Nella provincia di Taranto, dove hanno sede le acciaierie dell’ex-Ilva, è previsto che la transizione avrà un impatto negativo sull’occupazione, che già oggi registra livelli più bassi rispetto alla media regionale e nazionale, soprattutto per i giovani e le donne. Inoltre, secondo la Commissione europea, la transizione dall’acciaio aumenterà la domanda di energia da fonti rinnovabili e l’attuazione del consentirà di garantire la disponibilità di queste fonti. In particolare, è prevista la costruzione di turbine eoliche e di impianti geotermici per gli edifici pubblici e l’attuazione di progetti di ricerca sull’idrogeno verde. Tra gli obiettivi nella provincia pugliese c’è anche la creazione di una cintura verde, intorno alla città di Taranto, per ripristinare terreni dismessi e degradati e contribuire alla riduzione di Co2.

Per quanto riguarda la zona del Sulcis, sede dell’ultima miniera di carbone, la Commissione prevede che il processo di transizione potrà aggravare i problemi strutturali economici e sociali già presenti. Secondo l’esecutivo comunitario infatti, essendo l’economia locale ancora fortemente dipendente dal settore siderurgico e minerario, la graduale eliminazione del carbone inciderà sul livello di occupazione delle medie e grandi imprese, causando perdite di posti di lavoro.
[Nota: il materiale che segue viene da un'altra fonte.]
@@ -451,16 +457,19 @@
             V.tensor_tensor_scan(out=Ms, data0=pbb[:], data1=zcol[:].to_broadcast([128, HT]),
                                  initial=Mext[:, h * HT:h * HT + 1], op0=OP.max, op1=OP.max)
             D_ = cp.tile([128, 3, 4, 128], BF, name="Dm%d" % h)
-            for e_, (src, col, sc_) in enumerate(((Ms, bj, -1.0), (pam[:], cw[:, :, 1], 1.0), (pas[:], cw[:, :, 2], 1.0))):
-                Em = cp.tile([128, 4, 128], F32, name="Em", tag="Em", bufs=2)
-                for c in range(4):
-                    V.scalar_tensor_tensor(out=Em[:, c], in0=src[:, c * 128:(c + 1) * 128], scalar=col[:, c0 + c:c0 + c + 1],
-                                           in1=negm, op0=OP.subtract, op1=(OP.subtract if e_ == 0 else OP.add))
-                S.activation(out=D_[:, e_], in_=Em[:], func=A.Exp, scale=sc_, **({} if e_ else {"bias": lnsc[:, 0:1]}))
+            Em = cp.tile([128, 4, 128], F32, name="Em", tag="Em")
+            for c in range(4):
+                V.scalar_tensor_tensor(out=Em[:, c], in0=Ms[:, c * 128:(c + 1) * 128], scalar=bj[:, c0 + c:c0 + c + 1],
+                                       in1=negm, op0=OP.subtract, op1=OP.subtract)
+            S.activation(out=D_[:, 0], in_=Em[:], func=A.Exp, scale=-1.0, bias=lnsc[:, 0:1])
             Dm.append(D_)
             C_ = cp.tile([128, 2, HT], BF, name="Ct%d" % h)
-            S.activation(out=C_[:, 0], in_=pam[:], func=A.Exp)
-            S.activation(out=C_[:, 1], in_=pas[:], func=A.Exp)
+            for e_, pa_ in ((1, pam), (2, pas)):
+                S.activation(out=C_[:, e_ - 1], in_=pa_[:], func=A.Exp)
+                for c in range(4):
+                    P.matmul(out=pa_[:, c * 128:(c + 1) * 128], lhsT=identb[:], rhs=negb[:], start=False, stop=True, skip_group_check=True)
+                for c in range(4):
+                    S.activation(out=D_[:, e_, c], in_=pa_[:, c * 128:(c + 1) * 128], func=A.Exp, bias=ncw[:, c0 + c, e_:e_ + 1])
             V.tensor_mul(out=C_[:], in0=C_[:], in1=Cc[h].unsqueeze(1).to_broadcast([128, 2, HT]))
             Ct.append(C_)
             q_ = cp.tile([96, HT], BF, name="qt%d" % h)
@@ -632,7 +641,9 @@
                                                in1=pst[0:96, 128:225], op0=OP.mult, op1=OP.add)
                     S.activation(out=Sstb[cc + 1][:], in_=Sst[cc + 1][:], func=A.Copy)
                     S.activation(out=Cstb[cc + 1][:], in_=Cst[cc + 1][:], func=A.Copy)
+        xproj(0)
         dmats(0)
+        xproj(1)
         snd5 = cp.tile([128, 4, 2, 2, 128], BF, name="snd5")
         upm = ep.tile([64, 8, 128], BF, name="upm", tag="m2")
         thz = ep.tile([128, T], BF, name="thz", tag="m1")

Nello specifico, nel Sulcis Iglesiente l’obiettivo principale – spiega la Commissione – è sfruttare il potenziale della regione per la produzione e la rigenerazione di energia elettrica da fonti rinnovabili. Il programma sostiene quindi la creazione di comunità di energia rinnovabile per contribuire a ridurre la povertà energetica della zona e sostiene l’uso di tecnologie pulite per migliorare l’efficienza energetica delle imprese e dei processi produttivi. Infine, il programma prevede la bonifica di aree contaminate che possono essere utilizzate per l’insediamento di nuove attività economiche.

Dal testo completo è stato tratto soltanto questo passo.